**TASK DESCRIPTION**
Please transcribe the entries below without omitting a single character.

**Stored entries**
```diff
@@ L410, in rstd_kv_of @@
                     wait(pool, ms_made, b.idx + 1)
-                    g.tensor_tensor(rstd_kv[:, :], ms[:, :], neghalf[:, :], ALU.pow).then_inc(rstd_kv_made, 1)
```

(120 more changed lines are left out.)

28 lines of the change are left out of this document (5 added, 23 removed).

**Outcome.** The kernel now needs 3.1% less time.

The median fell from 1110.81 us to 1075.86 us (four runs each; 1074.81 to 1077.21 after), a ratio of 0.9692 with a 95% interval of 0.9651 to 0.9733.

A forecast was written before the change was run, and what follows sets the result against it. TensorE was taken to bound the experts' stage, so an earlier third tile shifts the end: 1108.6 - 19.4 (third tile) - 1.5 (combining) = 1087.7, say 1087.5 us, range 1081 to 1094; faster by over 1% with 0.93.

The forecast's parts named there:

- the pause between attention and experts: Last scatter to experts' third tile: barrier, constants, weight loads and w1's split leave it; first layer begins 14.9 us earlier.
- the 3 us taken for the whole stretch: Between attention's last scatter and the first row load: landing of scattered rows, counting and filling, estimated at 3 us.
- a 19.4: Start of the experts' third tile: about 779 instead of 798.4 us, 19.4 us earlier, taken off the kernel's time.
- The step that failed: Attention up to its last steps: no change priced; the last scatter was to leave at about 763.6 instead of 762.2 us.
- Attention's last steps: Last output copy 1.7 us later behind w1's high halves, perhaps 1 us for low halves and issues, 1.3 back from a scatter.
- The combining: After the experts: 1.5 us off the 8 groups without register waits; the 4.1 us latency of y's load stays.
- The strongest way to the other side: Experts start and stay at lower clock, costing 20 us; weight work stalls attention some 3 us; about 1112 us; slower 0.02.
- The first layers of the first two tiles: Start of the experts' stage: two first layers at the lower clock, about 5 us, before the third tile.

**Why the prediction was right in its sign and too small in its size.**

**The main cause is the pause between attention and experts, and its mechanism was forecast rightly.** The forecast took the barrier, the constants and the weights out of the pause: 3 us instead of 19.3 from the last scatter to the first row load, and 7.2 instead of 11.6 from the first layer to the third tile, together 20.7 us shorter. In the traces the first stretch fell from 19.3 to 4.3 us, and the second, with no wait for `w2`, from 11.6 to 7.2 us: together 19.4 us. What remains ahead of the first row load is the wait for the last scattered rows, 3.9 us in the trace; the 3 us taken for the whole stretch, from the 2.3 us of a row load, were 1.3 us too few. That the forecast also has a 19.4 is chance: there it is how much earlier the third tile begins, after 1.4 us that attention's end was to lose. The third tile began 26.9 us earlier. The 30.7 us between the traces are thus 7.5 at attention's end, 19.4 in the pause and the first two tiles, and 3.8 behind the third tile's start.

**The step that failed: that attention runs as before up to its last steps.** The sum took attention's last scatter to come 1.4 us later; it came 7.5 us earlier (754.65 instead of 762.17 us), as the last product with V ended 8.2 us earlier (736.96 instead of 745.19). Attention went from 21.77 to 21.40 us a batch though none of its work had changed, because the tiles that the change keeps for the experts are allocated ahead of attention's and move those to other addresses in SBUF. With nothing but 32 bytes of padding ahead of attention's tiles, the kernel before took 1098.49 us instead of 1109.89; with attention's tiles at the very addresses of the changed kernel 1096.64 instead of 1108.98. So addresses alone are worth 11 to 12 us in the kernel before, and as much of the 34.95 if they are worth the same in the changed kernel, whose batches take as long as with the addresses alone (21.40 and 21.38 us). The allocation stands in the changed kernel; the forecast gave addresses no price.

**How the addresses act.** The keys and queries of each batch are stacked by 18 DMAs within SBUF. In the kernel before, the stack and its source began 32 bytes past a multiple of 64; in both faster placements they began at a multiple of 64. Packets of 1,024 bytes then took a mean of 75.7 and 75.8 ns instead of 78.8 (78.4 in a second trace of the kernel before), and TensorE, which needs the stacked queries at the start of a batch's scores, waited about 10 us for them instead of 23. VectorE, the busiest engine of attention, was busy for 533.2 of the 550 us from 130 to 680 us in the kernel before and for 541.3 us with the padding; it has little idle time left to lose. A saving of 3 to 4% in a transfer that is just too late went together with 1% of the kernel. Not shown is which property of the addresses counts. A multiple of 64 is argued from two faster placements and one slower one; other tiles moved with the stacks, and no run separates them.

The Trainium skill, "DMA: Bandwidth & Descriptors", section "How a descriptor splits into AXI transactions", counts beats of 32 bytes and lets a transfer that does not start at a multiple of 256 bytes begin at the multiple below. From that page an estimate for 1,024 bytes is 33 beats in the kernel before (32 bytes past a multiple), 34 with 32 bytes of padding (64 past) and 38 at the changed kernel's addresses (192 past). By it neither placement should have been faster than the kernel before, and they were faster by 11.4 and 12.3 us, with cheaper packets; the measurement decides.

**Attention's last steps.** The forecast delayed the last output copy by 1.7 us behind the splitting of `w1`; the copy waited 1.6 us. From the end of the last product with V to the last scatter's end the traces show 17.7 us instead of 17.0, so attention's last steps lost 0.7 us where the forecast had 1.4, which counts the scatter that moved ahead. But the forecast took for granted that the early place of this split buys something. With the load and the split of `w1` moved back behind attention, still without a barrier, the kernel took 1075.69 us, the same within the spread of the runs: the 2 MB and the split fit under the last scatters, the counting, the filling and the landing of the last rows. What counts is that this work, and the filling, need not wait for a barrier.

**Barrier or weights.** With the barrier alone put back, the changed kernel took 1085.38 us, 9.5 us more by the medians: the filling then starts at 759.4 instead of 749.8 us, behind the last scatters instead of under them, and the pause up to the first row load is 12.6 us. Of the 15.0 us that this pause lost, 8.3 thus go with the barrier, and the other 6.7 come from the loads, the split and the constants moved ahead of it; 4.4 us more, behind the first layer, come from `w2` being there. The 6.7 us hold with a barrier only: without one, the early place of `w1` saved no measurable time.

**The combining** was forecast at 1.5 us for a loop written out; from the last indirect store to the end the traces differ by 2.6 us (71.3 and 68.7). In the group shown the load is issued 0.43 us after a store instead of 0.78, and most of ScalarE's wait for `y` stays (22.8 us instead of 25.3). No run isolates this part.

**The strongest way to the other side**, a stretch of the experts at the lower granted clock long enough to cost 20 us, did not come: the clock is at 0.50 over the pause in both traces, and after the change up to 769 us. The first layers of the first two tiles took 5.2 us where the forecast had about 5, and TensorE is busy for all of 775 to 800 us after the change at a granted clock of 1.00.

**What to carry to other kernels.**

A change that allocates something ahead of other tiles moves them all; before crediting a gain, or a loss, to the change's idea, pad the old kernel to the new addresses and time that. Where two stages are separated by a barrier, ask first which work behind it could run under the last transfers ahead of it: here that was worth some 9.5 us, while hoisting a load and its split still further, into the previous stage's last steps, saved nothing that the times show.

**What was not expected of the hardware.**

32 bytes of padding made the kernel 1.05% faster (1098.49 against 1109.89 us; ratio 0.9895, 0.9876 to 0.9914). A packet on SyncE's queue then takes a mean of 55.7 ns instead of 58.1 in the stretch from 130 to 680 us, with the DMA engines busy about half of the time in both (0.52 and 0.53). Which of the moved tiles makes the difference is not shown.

**WRITTEN RESPONSE**
```diff
@@ L410, in rstd_kv_of @@
                     wait(pool, ms_made, b.idx + 1)
-                    g.tensor_tensor(rstd_kv[:, :], ms[:, :], neghalf[:, :], ALU.pow).then_inc(rstd_kv_made, 1)
```

(120 more changed lines are left out.)

28 lines of the change are left out of this document (5 added, 23 removed).

**Outcome.** The kernel now needs 3.1% less time.

The median fell from 1110.81 us to 1075.86 us (four runs each; 1074.81 to 1077.21 after), a ratio of 0.9692 with a 95% interval of 0.9651 to 0.9733.

A forecast was written before the change was run, and what follows sets the result against it. TensorE was taken to bound the experts' stage, so an earlier third tile shifts the end: 1108.6 - 19.4 (third tile) - 1.5 (combining) = 1087.7, say 1087.5 us, range 1081 to 1094; faster by over 1% with 0.93.

The forecast's parts named there:

- the pause between attention and experts: Last scatter to experts' third tile: barrier, constants, weight loads and w1's split leave it; first layer begins 14.9 us earlier.
- the 3 us taken for the whole stretch: Between attention's last scatter and the first row load: landing of scattered rows, counting and filling, estimated at 3 us.
- a 19.4: Start of the experts' third tile: about 779 instead of 798.4 us, 19.4 us earlier, taken off the kernel's time.
- The step that failed: Attention up to its last steps: no change priced; the last scatter was to leave at about 763.6 instead of 762.2 us.
- Attention's last steps: Last output copy 1.7 us later behind w1's high halves, perhaps 1 us for low halves and issues, 1.3 back from a scatter.
- The combining: After the experts: 1.5 us off the 8 groups without register waits; the 4.1 us latency of y's load stays.
- The strongest way to the other side: Experts start and stay at lower clock, costing 20 us; weight work stalls attention some 3 us; about 1112 us; slower 0.02.
- The first layers of the first two tiles: Start of the experts' stage: two first layers at the lower clock, about 5 us, before the third tile.

**Why the prediction was right in its sign and too small in its size.**

**The main cause is the pause between attention and experts, and its mechanism was forecast rightly.** The forecast took the barrier, the constants and the weights out of the pause: 3 us instead of 19.3 from the last scatter to the first row load, and 7.2 instead of 11.6 from the first layer to the third tile, together 20.7 us shorter. In the traces the first stretch fell from 19.3 to 4.3 us, and the second, with no wait for `w2`, from 11.6 to 7.2 us: together 19.4 us. What remains ahead of the first row load is the wait for the last scattered rows, 3.9 us in the trace; the 3 us taken for the whole stretch, from the 2.3 us of a row load, were 1.3 us too few. That the forecast also has a 19.4 is chance: there it is how much earlier the third tile begins, after 1.4 us that attention's end was to lose. The third tile began 26.9 us earlier. The 30.7 us between the traces are thus 7.5 at attention's end, 19.4 in the pause and the first two tiles, and 3.8 behind the third tile's start.

**The step that failed: that attention runs as before up to its last steps.** The sum took attention's last scatter to come 1.4 us later; it came 7.5 us earlier (754.65 instead of 762.17 us), as the last product with V ended 8.2 us earlier (736.96 instead of 745.19). Attention went from 21.77 to 21.40 us a batch though none of its work had changed, because the tiles that the change keeps for the experts are allocated ahead of attention's and move those to other addresses in SBUF. With nothing but 32 bytes of padding ahead of attention's tiles, the kernel before took 1098.49 us instead of 1109.89; with attention's tiles at the very addresses of the changed kernel 1096.64 instead of 1108.98. So addresses alone are worth 11 to 12 us in the kernel before, and as much of the 34.95 if they are worth the same in the changed kernel, whose batches take as long as with the addresses alone (21.40 and 21.38 us). The allocation stands in the changed kernel; the forecast gave addresses no price.

**How the addresses act.** The keys and queries of each batch are stacked by 18 DMAs within SBUF. In the kernel before, the stack and its source began 32 bytes past a multiple of 64; in both faster placements they began at a multiple of 64. Packets of 1,024 bytes then took a mean of 75.7 and 75.8 ns instead of 78.8 (78.4 in a second trace of the kernel before), and TensorE, which needs the stacked queries at the start of a batch's scores, waited about 10 us for them instead of 23. VectorE, the busiest engine of attention, was busy for 533.2 of the 550 us from 130 to 680 us in the kernel before and for 541.3 us with the padding; it has little idle time left to lose. A saving of 3 to 4% in a transfer that is just too late went together with 1% of the kernel. Not shown is which property of the addresses counts. A multiple of 64 is argued from two faster placements and one slower one; other tiles moved with the stacks, and no run separates them.

The Trainium skill, "DMA: Bandwidth & Descriptors", section "How a descriptor splits into AXI transactions", counts beats of 32 bytes and lets a transfer that does not start at a multiple of 256 bytes begin at the multiple below. From that page an estimate for 1,024 bytes is 33 beats in the kernel before (32 bytes past a multiple), 34 with 32 bytes of padding (64 past) and 38 at the changed kernel's addresses (192 past). By it neither placement should have been faster than the kernel before, and they were faster by 11.4 and 12.3 us, with cheaper packets; the measurement decides.

**Attention's last steps.** The forecast delayed the last output copy by 1.7 us behind the splitting of `w1`; the copy waited 1.6 us. From the end of the last product with V to the last scatter's end the traces show 17.7 us instead of 17.0, so attention's last steps lost 0.7 us where the forecast had 1.4, which counts the scatter that moved ahead. But the forecast took for granted that the early place of this split buys something. With the load and the split of `w1` moved back behind attention, still without a barrier, the kernel took 1075.69 us, the same within the spread of the runs: the 2 MB and the split fit under the last scatters, the counting, the filling and the landing of the last rows. What counts is that this work, and the filling, need not wait for a barrier.

**Barrier or weights.** With the barrier alone put back, the changed kernel took 1085.38 us, 9.5 us more by the medians: the filling then starts at 759.4 instead of 749.8 us, behind the last scatters instead of under them, and the pause up to the first row load is 12.6 us. Of the 15.0 us that this pause lost, 8.3 thus go with the barrier, and the other 6.7 come from the loads, the split and the constants moved ahead of it; 4.4 us more, behind the first layer, come from `w2` being there. The 6.7 us hold with a barrier only: without one, the early place of `w1` saved no measurable time.

**The combining** was forecast at 1.5 us for a loop written out; from the last indirect store to the end the traces differ by 2.6 us (71.3 and 68.7). In the group shown the load is issued 0.43 us after a store instead of 0.78, and most of ScalarE's wait for `y` stays (22.8 us instead of 25.3). No run isolates this part.

**The strongest way to the other side**, a stretch of the experts at the lower granted clock long enough to cost 20 us, did not come: the clock is at 0.50 over the pause in both traces, and after the change up to 769 us. The first layers of the first two tiles took 5.2 us where the forecast had about 5, and TensorE is busy for all of 775 to 800 us after the change at a granted clock of 1.00.

**What to carry to other kernels.**

A change that allocates something ahead of other tiles moves them all; before crediting a gain, or a loss, to the change's idea, pad the old kernel to the new addresses and time that. Where two stages are separated by a barrier, ask first which work behind it could run under the last transfers ahead of it: here that was worth some 9.5 us, while hoisting a load and its split still further, into the previous stage's last steps, saved nothing that the times show.

**What was not expected of the hardware.**

32 bytes of padding made the kernel 1.05% faster (1098.49 against 1109.89 us; ratio 0.9895, 0.9876 to 0.9914). A packet on SyncE's queue then takes a mean of 55.7 ns instead of 58.1 in the stretch from 130 to 680 us, with the DMA engines busy about half of the time in both (0.52 and 0.53). Which of the moved tiles makes the difference is not shown.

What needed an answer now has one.